Existem estratégias efetivas para prevenir doenças e tratar crianças doentes, porém essas intervenções não chegam até elas. Uma razão para isto é que os serviços de saúde muitas vezes ficam longe de onde elas vivem ou são muito caros. Frequentemente, os serviços de saúde nestes locais não têm os suprimentos necessários e também não contam com profissionais de saúde bem treinados. Além do mais, as crianças doentes podem ter muitos problemas de saúde ao mesmo tempo, e isto pode dificultar o diagnóstico e o tratamento para os profissionais de saúde.
Na década de 1990, a Organização Mundial de Saúde (OMS) desenvolveu uma estratégia chamada gestão integrada de doenças infantis (GIDI) para tratar estes problemas. Os objetivos desta estratégia são prevenir a morte e a doença, e melhorar a qualidade do cuidado oferecido à crianças doentes com até cinco anos de idade. A GIDI tem três elementos.
• Melhorar as habilidades dos profissionais de saúde através de treinamentos e diretrizes.
• Melhorar a organização e o gerenciamento dos sistemas de saúde, incluindo acesso aos suprimentos.
• Visitas domiciliares e comunitárias para promover boas práticas no cuidado das crianças e uma boa alimentação, e encorajar os pais a levar seus filhos para uma clínica quando eles ficarem doentes.
A OMS encoraja os países a adaptarem a estratégia GIDI para sua própria realidade nacional. Pode haver diferenças entre os países quanto aos tipos de doenças infantis que devem ser priorizadas e quanto à forma como os serviços são oferecidos.
Quais são os principais resultados da revisão?
A revisão Cochrane incluiu quatro estudos que avaliaram a efetividade da estratégia GIDI. Estes estudos foram conduzidos na Tanzânia, Bangladesh, e Índia. Esses estudos usaram a estratégia GIDI de forma bastante diferente. Por exemplo, o estudo da Tanzânia implementou o treinamento para profissionais de saúde e melhorou o fornecimento de medicações, mas não incluiu visitas domiciliares ou atividades na comunidade. O estudo de Bangladesh recrutou mais profissionais de saúde enquanto treinava os profissionais existentes.
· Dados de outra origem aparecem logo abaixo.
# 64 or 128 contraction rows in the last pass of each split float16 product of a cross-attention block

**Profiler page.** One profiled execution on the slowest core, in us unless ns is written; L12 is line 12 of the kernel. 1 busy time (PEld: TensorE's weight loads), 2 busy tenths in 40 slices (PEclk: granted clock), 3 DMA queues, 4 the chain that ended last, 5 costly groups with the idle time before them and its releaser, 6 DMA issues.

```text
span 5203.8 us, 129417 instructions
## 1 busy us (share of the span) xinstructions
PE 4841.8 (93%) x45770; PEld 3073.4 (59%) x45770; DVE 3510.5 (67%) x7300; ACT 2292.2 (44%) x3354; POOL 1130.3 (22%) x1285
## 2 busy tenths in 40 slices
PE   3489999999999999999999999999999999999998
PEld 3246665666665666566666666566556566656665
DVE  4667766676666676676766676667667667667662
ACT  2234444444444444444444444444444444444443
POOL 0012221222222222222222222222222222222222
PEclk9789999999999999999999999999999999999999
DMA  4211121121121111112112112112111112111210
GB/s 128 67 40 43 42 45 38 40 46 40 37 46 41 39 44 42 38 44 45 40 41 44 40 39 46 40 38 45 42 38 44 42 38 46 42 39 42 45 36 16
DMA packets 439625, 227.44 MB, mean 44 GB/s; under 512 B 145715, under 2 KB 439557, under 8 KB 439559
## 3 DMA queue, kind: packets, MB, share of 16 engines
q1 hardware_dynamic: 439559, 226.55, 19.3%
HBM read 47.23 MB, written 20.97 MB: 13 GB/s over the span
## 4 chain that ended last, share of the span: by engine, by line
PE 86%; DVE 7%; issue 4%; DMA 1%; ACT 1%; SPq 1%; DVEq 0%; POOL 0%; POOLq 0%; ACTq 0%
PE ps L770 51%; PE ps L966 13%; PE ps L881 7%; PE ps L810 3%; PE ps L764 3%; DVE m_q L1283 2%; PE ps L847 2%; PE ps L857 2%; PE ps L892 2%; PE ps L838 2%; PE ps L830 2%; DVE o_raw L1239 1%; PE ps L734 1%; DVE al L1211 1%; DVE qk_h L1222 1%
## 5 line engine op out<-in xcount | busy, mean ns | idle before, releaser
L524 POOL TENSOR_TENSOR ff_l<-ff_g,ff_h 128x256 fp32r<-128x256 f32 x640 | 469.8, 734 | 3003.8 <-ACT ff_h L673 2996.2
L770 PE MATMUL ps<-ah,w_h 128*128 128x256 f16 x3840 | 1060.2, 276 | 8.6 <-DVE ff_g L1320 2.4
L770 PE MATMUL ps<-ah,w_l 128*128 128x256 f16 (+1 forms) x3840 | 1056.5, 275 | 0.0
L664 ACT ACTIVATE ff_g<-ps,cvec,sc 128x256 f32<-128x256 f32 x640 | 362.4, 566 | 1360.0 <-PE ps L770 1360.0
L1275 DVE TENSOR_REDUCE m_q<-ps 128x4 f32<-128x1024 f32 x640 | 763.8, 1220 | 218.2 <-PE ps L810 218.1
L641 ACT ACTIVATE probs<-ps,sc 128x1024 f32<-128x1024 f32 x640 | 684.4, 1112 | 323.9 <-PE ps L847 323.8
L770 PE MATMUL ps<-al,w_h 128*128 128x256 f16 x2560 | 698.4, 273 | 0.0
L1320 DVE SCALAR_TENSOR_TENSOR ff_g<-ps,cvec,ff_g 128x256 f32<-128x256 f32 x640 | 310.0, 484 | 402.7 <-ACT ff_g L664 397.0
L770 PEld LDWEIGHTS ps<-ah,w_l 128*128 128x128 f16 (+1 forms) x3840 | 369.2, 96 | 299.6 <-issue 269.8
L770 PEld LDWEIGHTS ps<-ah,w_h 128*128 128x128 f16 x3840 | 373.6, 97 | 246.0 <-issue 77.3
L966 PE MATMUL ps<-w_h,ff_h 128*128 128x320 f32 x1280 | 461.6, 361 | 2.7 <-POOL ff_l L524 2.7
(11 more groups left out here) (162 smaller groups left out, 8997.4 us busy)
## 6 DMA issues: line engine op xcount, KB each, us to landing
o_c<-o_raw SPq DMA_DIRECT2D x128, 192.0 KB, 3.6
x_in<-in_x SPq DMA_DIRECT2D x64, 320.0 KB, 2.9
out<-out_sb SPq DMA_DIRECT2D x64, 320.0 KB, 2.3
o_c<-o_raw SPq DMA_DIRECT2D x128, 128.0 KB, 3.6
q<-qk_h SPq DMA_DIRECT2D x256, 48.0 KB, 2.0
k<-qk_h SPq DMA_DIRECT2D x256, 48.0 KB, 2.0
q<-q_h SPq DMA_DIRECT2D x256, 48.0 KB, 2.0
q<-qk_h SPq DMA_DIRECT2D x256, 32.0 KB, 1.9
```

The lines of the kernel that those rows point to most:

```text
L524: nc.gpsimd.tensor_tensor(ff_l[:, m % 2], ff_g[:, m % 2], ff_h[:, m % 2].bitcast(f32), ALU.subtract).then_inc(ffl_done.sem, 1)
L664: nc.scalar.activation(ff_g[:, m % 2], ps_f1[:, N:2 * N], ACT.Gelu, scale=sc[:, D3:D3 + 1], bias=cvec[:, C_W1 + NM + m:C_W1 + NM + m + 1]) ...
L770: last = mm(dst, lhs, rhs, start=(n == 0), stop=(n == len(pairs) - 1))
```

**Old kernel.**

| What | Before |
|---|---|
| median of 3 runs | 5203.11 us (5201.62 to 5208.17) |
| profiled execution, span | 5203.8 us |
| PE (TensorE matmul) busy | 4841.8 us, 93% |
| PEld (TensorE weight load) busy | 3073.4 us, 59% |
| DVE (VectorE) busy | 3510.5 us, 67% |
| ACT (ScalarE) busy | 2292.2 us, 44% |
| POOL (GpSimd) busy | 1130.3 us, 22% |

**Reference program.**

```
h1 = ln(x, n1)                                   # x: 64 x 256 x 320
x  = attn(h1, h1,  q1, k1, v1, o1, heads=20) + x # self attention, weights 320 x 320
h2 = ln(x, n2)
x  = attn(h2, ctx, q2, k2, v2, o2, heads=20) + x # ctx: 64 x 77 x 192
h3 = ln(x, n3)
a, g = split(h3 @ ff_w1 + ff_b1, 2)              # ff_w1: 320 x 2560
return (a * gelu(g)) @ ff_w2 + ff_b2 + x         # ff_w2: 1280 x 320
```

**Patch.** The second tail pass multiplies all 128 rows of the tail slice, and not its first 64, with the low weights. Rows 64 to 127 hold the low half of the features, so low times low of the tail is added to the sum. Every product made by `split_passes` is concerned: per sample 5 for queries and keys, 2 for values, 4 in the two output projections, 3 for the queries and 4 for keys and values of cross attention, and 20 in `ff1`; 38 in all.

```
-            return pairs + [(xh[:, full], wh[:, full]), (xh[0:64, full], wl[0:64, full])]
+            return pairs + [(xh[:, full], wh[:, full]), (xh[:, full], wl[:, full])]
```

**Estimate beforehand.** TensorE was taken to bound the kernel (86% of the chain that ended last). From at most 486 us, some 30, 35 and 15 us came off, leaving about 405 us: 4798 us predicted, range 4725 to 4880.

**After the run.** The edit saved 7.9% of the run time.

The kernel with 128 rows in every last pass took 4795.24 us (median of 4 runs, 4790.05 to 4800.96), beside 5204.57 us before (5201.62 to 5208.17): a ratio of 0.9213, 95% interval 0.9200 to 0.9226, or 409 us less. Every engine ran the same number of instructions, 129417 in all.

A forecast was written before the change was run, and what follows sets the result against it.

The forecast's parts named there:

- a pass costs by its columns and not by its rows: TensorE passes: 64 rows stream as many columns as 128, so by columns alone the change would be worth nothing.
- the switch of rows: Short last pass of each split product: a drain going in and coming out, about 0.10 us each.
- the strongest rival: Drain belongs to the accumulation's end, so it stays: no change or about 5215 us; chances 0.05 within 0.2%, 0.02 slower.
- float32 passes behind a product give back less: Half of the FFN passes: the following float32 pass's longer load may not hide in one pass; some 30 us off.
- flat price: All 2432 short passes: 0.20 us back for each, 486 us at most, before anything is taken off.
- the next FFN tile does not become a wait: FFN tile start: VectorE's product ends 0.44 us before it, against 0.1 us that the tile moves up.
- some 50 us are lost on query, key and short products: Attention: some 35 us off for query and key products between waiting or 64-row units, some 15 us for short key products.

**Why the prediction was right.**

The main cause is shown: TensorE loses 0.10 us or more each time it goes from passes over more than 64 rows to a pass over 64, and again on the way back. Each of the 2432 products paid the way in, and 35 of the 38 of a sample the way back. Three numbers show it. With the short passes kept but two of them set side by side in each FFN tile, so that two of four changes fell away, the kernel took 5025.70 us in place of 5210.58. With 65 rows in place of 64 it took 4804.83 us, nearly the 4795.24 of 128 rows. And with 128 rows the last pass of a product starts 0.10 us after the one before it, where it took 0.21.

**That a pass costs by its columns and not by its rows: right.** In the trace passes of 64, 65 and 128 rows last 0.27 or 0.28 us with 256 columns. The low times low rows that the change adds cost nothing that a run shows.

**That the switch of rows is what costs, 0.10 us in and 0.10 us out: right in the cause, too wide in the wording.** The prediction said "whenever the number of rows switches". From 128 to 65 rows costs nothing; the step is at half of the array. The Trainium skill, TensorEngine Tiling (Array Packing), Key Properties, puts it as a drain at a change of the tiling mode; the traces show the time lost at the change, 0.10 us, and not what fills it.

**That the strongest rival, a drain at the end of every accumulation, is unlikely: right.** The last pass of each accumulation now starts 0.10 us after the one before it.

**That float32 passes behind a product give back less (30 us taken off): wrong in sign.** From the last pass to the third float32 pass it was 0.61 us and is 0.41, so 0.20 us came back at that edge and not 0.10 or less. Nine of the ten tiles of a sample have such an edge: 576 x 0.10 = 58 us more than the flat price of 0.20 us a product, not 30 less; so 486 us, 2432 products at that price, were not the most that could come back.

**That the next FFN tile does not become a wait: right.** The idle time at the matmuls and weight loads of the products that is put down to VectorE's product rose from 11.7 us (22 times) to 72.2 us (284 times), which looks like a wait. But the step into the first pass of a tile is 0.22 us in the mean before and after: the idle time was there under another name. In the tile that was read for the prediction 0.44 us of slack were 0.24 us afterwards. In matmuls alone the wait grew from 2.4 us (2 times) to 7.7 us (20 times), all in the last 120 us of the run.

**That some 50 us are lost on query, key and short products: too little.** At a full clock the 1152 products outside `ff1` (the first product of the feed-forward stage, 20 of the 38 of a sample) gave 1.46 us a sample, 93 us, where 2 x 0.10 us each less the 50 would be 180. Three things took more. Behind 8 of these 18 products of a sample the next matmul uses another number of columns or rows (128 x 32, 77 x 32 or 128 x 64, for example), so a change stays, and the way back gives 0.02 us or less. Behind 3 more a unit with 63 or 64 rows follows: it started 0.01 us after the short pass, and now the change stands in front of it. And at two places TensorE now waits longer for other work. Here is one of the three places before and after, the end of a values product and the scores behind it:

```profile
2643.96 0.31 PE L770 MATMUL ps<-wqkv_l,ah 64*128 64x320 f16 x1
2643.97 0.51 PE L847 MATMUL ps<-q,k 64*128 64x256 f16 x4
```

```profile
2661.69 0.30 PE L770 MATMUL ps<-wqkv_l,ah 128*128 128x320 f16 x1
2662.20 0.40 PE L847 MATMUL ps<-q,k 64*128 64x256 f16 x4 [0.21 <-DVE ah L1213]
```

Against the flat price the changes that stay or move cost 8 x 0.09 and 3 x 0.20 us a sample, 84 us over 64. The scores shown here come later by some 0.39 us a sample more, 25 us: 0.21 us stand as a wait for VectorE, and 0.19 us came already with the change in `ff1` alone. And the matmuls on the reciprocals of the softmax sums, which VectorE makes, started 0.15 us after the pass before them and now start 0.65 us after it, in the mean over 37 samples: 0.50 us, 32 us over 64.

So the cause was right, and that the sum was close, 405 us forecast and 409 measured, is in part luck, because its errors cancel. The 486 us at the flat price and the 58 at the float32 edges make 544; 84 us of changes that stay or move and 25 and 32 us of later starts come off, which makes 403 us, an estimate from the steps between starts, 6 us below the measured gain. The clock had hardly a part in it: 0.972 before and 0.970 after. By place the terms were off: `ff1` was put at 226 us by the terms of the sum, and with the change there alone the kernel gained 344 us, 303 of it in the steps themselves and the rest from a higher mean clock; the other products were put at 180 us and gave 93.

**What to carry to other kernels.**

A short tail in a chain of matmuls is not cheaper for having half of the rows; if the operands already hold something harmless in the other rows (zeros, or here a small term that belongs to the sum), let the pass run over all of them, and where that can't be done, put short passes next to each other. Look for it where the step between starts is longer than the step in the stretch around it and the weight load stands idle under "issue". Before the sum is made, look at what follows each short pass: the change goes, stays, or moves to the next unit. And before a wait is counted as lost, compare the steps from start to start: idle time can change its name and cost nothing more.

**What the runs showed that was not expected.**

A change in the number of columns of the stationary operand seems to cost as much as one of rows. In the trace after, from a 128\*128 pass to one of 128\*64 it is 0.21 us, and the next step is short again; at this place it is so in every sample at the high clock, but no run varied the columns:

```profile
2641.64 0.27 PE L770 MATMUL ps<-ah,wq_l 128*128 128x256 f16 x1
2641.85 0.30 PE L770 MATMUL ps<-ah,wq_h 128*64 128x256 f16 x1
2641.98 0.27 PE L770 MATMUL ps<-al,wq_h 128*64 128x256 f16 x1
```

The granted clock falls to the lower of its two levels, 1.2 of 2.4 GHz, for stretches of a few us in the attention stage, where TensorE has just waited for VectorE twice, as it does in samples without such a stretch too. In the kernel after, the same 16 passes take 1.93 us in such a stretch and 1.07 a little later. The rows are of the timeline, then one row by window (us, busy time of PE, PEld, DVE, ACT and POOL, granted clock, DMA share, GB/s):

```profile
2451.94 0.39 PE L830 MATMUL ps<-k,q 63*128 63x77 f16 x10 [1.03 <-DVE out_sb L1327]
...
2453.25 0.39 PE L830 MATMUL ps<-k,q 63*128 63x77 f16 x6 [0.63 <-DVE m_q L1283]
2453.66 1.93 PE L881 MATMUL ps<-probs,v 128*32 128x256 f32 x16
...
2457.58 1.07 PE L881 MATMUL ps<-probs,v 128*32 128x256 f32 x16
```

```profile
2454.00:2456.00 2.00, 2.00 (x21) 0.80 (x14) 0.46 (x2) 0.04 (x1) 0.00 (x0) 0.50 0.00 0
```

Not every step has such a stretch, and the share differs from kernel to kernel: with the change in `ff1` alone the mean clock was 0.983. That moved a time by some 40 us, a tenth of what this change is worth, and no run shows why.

Os dois estudos indianos focavam suas ações em recém-nascidos e também em crianças mais velhas.
Esta revisão concluiu que o uso da GIDI:
• pode reduzir a mortalidade de crianças com 0 até 5 anos (evidência de baixa qualidade);
• pode ter pouco ou nenhum efeito sobre o número de crianças com problemas de crescimento (evidência de baixa qualidade);
• provavelmente tem pouco ou nenhum efeito sobre o número de crianças desnutridas (evidência de qualidade moderada);
• provavelmente tem pouco ou nenhum efeito sobre as crianças que são vacinadas contra o sarampo; e
• pode ter efeitos variáveis sobre o número de pais que buscam atendimento para os seus filhos quando eles ficam doentes.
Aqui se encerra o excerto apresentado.